Lo curioso es que, apenas unos días atrás, el panorama era completamente diferente. David Jerkens, secretario de carreras de Del Mar, esperaba contar con 8 ó 9 participantes. Sin embargo, las bajas fueron sucediéndose rápidamente.

Una de las más importantes fue la de Inshallah, el costoso hijo de Flightline que había causado una magnífica impresión al salir de perdedor y que John Sadler decidió reservar para el American Pharoah Stakes (G1) del 3 de octubre en Santa Anita. También quedaron en el camino posibles visitantes desde Kentucky y otros nombres locales.

Del Mar había intentado justamente evitar este escenario durante la temporada implementando carreras para productos provenientes de determinadas ventas, con la intención de generar ganadores y desarrollar juveniles de otros establos sin obligarlos a enfrentar inmediatamente a la poderosa artillería de Baffert.

La idea funcionó a medias. Hubo ganadores para otros entrenadores, pero ninguno terminó animándose a dar el salto hacia el Futurity.

La situación preocupa porque no se repite con semejante intensidad en el resto de las carreras para productos del fin de semana. El Del Mar Debutante (G1) tendrá 10 potrancas y las pruebas juveniles sobre césped también reunieron campos más numerosos y variados. El Futurity quedó como la excepción. Y como síntoma.

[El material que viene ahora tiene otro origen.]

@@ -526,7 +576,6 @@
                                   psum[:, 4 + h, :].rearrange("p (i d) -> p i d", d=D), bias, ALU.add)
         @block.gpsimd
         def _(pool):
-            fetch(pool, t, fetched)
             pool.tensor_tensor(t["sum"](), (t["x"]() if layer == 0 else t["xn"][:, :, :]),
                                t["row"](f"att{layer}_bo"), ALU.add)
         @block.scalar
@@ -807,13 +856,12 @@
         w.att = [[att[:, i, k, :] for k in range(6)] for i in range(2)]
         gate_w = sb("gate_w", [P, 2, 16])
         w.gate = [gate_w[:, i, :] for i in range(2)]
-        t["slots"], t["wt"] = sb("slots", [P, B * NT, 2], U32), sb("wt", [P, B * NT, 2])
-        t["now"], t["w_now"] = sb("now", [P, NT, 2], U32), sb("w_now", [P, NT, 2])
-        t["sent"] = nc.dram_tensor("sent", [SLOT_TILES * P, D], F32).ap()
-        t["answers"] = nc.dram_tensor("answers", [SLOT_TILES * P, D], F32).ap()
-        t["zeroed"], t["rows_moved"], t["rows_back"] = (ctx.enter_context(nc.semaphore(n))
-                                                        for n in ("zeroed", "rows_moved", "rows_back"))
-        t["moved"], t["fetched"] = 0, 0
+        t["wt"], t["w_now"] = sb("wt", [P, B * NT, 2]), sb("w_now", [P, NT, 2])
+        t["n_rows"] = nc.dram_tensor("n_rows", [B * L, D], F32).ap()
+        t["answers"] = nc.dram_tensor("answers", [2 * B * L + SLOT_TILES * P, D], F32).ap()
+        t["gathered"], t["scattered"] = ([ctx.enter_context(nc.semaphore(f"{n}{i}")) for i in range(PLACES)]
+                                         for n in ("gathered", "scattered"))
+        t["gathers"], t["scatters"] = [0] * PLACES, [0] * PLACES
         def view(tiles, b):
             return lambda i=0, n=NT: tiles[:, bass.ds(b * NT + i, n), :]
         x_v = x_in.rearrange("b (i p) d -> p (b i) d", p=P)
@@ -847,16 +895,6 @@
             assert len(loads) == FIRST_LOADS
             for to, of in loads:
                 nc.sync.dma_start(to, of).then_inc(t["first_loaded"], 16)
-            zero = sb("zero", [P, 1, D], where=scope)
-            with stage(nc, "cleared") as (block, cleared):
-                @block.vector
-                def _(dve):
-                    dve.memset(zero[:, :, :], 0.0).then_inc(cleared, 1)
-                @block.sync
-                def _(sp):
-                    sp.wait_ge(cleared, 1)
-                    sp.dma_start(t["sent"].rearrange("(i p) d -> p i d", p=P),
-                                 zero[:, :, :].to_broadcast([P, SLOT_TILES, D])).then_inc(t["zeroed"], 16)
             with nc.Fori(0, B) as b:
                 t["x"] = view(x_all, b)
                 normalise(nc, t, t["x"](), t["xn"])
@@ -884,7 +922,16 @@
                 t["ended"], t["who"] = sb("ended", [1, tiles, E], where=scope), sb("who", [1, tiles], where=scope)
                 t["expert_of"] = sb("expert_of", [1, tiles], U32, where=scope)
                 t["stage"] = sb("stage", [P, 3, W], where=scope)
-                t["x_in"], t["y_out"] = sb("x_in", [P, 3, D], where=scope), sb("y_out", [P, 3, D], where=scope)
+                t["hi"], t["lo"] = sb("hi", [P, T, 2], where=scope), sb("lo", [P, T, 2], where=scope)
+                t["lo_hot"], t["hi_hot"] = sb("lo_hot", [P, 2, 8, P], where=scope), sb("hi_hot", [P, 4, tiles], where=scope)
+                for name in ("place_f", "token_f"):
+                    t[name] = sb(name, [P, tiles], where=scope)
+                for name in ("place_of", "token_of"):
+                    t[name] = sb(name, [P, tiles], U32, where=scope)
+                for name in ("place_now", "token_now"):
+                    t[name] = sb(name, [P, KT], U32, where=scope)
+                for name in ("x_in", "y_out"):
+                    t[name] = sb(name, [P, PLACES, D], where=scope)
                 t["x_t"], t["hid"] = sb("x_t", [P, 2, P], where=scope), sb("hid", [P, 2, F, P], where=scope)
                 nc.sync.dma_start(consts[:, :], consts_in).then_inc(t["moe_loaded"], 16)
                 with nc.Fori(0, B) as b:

Por supuesto, nada de esto es responsabilidad de Baffert. Su trabajo consiste en conseguir los mejores caballos posibles y ganar con ellos, algo que viene haciendo como nadie desde hace décadas. Pero su éxito también expone una realidad incómoda para California: cada vez son menos los que parecen dispuestos a enfrentarlo en el terreno donde históricamente ha sido más fuerte.

El domingo, Hughes y Domus tratarán de entregarle su 20º Del Mar Futurity. Si alguno lo consigue, será otro récord extraordinario para Baffert. Aunque, para Del Mar, quizás el dato más importante sea otro: encontrar quién quiera correr contra él.